On Tue, Jun 1, 2010 at 8:54 PM, Mikael Grev <grev at miginfocom.com> wrote:
> Thanks Ruben, I feel the exact same way and has been going on and off if I was to say something given that almost all on this list seem to be very compiler focused, at least those who respond.
>
> What won't be understood by the general (95%) developer is the reasons why syntax turned ugly/non-Java/whatever. They will all judge closures by the simplicity of the syntax, how "Java-like" it is, and do so swiftly with a few examples. And mind you, Java-like will mean different things to different people, which makes this all so complex.
>
> As I think Oracle already know, things like
>
>  myClosure.(1, 5)
>
> won't fly very well with the general developer. The reasoning behind the dot, that the name otherwise lives in the same name space as methods, is not understandable by most. And even for me it looks like a compiler purists way of reasoning. myClosure(1, 5) is the only way. It looks Java (my interpretation if it) and my IDE will color/font code it for me to distinguish it from a method call, which it isn't completely unrelated to anyway.

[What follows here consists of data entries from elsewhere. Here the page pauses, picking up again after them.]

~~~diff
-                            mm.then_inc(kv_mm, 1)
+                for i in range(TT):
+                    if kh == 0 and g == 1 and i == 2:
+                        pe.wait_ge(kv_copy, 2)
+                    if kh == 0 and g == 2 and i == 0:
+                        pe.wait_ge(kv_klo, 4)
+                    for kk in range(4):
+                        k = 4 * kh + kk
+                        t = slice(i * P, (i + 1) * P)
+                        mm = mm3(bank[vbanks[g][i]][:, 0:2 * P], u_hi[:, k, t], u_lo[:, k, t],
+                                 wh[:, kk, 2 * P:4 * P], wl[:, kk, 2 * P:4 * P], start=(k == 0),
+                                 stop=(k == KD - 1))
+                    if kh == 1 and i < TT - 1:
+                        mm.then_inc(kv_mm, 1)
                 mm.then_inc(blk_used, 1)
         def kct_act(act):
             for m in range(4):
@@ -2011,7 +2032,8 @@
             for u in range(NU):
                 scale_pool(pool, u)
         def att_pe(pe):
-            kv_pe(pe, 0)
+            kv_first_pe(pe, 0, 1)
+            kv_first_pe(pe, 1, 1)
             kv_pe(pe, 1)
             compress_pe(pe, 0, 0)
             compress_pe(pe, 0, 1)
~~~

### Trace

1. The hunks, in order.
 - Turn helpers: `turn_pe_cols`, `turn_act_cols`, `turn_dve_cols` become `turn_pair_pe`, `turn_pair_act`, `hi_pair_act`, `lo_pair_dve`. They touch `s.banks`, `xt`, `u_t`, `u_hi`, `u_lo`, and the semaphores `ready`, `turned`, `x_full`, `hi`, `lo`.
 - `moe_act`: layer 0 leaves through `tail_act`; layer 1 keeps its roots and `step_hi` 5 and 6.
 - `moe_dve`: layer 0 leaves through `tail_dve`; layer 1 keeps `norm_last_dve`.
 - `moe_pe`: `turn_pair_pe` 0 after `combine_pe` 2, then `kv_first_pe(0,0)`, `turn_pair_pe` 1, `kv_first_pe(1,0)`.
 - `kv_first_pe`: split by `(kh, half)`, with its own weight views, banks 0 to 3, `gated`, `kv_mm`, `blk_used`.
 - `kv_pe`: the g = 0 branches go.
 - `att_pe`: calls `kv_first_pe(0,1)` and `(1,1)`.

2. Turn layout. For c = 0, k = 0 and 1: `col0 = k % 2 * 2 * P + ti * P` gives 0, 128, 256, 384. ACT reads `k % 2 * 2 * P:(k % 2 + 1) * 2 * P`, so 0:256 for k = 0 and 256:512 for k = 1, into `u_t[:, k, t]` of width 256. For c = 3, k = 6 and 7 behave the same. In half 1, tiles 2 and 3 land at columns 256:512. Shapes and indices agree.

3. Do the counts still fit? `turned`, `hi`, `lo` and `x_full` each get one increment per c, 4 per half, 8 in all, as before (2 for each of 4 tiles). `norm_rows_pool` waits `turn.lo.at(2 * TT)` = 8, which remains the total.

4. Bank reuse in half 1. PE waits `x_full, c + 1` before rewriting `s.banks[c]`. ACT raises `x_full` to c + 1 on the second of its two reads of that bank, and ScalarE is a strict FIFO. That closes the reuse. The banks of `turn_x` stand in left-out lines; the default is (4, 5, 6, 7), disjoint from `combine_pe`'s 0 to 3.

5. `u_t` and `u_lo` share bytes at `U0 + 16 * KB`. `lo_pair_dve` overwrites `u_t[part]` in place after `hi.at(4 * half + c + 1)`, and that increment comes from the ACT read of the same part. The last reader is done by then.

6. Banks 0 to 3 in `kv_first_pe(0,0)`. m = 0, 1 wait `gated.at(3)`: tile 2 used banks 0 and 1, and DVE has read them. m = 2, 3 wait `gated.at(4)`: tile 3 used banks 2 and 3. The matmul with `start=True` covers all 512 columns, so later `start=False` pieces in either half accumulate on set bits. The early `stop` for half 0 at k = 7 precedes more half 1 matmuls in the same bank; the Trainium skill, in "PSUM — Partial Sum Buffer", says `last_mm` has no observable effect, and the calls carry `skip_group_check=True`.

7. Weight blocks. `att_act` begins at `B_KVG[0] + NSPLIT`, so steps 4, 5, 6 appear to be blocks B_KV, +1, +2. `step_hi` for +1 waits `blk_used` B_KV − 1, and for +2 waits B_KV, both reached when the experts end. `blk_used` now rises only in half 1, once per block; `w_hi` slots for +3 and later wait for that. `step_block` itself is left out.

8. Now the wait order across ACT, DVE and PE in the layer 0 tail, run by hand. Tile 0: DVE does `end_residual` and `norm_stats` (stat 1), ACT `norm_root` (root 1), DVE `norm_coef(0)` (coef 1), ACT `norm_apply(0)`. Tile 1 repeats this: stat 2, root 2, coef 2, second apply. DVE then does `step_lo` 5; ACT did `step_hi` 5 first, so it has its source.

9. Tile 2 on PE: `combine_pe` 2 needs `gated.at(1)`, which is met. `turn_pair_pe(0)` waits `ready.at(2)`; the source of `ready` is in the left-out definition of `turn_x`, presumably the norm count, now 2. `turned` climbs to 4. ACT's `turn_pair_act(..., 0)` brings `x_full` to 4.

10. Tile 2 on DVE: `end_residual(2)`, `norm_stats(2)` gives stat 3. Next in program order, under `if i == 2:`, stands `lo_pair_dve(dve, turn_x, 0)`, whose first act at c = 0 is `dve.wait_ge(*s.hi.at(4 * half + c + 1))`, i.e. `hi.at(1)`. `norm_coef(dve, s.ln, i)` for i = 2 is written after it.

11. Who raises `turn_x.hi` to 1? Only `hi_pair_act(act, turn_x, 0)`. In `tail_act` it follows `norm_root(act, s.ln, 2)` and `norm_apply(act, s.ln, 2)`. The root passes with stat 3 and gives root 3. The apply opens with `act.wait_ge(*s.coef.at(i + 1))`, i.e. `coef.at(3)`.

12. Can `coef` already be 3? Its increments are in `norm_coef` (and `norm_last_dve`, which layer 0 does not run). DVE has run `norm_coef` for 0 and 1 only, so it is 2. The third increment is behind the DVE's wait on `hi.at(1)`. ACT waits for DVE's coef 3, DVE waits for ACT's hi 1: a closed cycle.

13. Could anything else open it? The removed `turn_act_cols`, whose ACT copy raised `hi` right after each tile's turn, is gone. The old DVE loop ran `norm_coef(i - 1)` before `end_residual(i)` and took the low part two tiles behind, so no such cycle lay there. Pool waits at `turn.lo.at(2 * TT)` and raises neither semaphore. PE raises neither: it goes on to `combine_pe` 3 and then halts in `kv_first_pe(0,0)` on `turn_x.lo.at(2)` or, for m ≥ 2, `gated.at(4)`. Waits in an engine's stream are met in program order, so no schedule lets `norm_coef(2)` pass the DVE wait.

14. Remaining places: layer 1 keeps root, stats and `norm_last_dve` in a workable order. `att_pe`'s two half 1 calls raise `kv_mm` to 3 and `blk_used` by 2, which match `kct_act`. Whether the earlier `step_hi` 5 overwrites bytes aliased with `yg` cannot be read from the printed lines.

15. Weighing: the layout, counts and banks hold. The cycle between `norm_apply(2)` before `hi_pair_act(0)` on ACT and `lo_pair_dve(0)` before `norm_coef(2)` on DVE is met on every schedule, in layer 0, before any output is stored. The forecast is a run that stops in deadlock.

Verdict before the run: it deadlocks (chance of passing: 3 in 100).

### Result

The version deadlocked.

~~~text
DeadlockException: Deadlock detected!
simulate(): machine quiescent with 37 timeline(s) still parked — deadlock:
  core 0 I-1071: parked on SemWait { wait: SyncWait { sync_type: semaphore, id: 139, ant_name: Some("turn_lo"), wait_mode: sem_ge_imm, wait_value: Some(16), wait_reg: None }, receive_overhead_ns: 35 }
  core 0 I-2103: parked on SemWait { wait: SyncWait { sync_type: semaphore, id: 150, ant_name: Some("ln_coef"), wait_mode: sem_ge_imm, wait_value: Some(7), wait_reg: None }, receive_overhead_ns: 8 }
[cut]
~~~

I don't like .(...) either, but saying that myClosure(1, 5) is the
only way is a bit simplistic imho. This substantially affects an
important aspect of the language, that is, how symbols are resolved to
program constructs. So far in Java foo() is only legal if foo is a
method, while foo.bar is only legal if foo is a variable or a field.
By choosing to (or not to) invoke closures like methods, you're making
a trade-off between uniformity - everything that can be called is
called like foo() - and separation of namespaces - you can't
accidentally shadow a method with a variable (or a field!) or
vice-versa, depending on how precedence between the two is specified:
is foo.bar() a call to method bar() or a call to the closure stored in
the field named bar?

If I'm allowed to divert a bit to non-Java folklore, this issue
resembles very closely what in the Lisp world is known as Lisp-1 vs
Lisp-2, i.e., one namespace for functions and variables vs two
separate namespaces. The first makes functional programming more
convenient (there's no need of an explicit operator to call a closure,
like the dot in this case), the latter makes name clashes much rarer
and so, for example, makes it safer to write macros (i.e., code
transformations - making a parallel with Java, you could say that it
makes refactoring less problematic, for example). People are very
passionate about this issue even today, many years later than it was
first raised, so I wouldn't dismiss it as a problem for compiler
purists only.

> I also believe that
>
>   myMethod(Runnable r)
>
> should be invoked
>
>   myMethod( #{System.out.pringln("") } );
>
> and that the parsing should be lenient with all the missing parenthesis and semi colon stuff, if at all possible without creating ambiguities. Same there, I understand the reasoning why someone wants to keep the parsing clean but, again, that is the parser coder's problem and I would happily give the extra resources for it if I were at Oracle. All in the very important name of shaping how this will be received in the blogosphere.
>

I agree to a certain extent, but keep in mind that complicating the
parser too much has a negative effect not only on the parser itself,
but on all the tools that parse Java code, including IDEs, so it's
again a matter of trade-offs.

> Also,
>
> #(int i) (i * i)
>
> should be written
>
> #(int i) {i * i}
>
> just like a normal closure. There's no need to make it special and use parenthesis just because it is only one expression in there. That's for the parser/compiler to figure out. Less to learn, easier for the user. And he can write it
>
> #(int i) {return i * i}
>  or even
> #(int i) {return i * i;}
>
> without making it look like something else entirely.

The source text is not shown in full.